> Input material:
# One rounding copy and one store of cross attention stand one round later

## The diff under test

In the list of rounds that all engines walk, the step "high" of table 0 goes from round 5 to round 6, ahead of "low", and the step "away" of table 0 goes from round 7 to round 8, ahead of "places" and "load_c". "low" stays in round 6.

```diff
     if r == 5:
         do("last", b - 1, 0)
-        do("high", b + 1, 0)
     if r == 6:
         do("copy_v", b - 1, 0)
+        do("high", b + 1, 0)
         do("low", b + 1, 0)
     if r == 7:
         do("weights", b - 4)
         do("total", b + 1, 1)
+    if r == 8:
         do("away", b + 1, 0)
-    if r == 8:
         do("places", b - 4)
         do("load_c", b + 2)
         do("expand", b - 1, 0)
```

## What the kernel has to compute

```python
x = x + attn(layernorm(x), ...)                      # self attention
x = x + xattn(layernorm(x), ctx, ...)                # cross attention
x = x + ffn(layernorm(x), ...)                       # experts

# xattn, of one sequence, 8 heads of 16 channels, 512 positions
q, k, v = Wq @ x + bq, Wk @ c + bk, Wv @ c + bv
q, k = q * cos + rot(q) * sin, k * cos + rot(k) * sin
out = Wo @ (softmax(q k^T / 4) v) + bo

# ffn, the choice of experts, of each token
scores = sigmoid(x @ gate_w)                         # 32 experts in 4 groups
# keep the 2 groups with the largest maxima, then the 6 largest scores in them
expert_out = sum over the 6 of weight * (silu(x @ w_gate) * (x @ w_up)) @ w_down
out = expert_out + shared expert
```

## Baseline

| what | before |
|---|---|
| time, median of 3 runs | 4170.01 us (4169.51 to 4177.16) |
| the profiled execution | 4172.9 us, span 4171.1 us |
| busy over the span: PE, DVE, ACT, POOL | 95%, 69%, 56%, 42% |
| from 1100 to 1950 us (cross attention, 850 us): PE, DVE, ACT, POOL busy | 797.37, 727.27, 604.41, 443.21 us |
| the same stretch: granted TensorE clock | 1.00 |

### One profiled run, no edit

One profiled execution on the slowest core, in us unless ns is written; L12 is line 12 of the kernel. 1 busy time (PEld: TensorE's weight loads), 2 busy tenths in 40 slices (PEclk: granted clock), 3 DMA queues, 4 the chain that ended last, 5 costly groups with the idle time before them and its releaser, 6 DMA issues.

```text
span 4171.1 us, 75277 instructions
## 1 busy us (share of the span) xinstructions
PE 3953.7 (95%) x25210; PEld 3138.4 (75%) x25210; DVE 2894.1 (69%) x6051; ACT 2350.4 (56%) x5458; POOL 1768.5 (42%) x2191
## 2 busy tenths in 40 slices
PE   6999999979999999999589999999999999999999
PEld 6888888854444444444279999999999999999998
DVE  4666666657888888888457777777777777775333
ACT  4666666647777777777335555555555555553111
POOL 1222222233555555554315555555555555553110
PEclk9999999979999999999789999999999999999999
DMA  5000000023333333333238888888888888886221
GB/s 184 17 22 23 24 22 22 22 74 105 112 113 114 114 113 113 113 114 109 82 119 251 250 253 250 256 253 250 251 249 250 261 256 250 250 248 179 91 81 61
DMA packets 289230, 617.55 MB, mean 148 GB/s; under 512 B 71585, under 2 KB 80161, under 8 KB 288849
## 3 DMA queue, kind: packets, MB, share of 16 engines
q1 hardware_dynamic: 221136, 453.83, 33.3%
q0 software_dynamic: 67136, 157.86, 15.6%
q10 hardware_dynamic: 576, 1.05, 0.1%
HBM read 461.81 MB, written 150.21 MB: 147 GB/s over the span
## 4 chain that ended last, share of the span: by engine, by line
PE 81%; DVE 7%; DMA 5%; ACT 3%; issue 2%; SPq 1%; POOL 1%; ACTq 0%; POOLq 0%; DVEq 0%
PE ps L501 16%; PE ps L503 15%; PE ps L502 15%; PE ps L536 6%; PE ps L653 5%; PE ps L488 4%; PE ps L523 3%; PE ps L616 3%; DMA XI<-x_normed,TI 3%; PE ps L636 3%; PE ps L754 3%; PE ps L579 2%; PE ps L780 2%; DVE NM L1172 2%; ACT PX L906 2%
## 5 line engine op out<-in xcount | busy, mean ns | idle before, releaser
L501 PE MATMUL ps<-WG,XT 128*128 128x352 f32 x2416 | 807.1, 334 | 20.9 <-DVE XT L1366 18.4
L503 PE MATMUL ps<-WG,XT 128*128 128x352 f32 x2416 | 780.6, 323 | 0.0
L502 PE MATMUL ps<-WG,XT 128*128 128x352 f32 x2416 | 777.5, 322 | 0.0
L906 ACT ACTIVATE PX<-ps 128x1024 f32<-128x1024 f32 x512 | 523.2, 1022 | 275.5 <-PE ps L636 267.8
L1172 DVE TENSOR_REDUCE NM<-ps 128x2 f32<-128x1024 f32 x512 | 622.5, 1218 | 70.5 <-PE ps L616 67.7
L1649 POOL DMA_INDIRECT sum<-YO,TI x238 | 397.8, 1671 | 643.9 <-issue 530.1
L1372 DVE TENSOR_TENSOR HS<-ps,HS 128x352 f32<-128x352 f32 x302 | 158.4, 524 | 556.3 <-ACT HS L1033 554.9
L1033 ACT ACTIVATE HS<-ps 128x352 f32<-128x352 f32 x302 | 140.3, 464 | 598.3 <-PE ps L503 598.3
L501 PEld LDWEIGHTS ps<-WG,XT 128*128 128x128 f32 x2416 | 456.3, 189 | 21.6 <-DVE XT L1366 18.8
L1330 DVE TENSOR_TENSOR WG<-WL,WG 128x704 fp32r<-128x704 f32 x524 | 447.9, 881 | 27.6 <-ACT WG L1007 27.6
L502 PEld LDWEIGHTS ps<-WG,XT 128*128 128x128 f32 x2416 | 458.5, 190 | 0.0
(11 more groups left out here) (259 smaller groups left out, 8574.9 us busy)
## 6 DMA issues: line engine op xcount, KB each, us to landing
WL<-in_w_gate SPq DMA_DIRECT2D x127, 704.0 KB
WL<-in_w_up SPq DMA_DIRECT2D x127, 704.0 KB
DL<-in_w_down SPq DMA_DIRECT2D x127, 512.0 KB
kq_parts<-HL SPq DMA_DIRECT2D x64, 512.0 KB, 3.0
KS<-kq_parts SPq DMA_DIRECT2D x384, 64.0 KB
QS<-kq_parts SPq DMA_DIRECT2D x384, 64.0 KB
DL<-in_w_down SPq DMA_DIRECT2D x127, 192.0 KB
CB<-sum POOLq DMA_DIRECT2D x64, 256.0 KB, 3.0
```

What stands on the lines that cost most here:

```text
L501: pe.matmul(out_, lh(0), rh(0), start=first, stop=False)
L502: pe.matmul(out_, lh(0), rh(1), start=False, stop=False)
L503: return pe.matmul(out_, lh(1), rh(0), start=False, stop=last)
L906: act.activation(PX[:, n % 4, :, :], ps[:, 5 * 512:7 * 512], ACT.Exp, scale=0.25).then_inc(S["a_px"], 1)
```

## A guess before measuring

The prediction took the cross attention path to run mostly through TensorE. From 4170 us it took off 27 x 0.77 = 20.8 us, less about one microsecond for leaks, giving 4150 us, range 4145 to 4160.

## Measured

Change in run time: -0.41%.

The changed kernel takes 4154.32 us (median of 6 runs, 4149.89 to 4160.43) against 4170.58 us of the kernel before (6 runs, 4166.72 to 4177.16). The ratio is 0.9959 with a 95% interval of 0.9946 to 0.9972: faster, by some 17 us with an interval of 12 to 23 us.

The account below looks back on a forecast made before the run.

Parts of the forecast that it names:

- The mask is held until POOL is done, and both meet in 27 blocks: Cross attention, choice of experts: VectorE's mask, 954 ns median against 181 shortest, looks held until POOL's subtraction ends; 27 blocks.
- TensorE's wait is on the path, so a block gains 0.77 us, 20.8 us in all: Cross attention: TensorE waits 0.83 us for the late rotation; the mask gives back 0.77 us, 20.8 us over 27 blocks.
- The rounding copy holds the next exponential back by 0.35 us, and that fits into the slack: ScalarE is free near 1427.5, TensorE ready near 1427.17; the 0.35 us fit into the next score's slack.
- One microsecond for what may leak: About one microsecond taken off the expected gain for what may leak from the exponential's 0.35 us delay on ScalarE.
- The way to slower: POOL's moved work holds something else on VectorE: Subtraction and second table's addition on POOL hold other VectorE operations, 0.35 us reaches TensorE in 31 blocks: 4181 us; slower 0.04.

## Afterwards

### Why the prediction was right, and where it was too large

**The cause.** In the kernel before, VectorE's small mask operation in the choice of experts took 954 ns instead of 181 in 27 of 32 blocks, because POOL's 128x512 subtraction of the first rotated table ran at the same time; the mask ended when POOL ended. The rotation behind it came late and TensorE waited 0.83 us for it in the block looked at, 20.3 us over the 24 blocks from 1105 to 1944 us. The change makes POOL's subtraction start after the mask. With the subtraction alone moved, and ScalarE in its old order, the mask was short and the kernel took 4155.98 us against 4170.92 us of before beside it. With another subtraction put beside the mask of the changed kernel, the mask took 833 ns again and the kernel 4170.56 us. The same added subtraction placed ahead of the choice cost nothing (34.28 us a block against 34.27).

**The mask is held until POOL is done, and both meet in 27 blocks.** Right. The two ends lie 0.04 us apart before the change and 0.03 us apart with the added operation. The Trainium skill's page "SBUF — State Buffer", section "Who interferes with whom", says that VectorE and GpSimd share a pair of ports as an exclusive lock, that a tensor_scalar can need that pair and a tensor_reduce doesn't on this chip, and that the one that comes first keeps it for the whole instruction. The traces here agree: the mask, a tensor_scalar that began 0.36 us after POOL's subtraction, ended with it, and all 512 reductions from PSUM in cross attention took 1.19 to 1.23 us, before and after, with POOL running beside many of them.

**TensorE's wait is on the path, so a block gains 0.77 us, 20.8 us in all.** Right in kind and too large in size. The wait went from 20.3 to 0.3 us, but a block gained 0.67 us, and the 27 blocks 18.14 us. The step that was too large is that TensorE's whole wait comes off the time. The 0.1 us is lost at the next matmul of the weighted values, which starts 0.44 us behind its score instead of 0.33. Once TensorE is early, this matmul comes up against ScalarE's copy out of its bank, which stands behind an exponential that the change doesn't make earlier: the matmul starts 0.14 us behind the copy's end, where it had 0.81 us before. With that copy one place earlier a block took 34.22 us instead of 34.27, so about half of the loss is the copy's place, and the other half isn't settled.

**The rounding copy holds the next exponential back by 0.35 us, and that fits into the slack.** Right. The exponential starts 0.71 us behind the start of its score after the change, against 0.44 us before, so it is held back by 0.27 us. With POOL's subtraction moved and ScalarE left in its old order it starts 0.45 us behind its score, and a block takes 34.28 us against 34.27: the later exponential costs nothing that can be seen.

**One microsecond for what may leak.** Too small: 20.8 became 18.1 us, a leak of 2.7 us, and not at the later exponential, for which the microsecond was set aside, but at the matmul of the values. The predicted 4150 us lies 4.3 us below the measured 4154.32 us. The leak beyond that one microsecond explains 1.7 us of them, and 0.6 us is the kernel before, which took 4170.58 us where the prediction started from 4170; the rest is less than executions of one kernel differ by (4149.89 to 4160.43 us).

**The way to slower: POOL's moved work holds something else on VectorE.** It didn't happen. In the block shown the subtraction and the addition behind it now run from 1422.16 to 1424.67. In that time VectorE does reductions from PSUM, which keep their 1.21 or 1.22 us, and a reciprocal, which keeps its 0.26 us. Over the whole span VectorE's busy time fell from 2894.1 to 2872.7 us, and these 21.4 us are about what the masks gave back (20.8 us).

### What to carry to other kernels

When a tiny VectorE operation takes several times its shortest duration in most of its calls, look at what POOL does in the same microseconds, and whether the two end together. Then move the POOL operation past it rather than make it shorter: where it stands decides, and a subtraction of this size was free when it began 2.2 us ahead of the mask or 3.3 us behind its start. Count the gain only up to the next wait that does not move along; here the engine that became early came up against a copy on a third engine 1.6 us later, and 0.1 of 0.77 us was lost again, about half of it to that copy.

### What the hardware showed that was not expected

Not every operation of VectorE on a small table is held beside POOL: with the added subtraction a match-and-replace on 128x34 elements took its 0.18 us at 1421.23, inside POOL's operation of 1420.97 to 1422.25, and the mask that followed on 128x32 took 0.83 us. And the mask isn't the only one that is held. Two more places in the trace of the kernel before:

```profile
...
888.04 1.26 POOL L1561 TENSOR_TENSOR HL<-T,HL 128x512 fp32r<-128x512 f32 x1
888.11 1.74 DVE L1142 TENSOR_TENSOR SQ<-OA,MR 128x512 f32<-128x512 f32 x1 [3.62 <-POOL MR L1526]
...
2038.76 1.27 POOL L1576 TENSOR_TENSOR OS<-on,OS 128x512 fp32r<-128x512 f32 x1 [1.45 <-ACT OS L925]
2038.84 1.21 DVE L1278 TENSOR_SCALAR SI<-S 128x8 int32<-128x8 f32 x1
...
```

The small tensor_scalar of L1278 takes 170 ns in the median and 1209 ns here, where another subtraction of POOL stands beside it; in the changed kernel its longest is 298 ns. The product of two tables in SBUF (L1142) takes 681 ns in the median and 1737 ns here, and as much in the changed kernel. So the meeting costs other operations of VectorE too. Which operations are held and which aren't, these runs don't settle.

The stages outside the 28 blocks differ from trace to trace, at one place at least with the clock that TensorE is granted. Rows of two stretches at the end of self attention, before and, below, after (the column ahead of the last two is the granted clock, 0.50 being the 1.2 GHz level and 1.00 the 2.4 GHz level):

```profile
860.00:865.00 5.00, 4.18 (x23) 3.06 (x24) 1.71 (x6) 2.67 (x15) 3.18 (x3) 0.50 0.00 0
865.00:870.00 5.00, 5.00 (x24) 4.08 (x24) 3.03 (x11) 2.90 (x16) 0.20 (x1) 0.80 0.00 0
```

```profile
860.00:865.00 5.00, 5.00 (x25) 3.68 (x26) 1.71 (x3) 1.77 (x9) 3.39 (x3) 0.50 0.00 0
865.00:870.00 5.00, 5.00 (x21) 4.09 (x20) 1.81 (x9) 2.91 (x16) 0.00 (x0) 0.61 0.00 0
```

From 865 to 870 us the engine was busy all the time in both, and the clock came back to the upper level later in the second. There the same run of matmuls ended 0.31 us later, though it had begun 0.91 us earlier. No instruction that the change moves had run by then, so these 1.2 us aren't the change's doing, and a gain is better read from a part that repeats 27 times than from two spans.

> Try it:
Examine the entries and say how many of their lines hold the word "done". No other words should accompany the number.

> Task answer:
2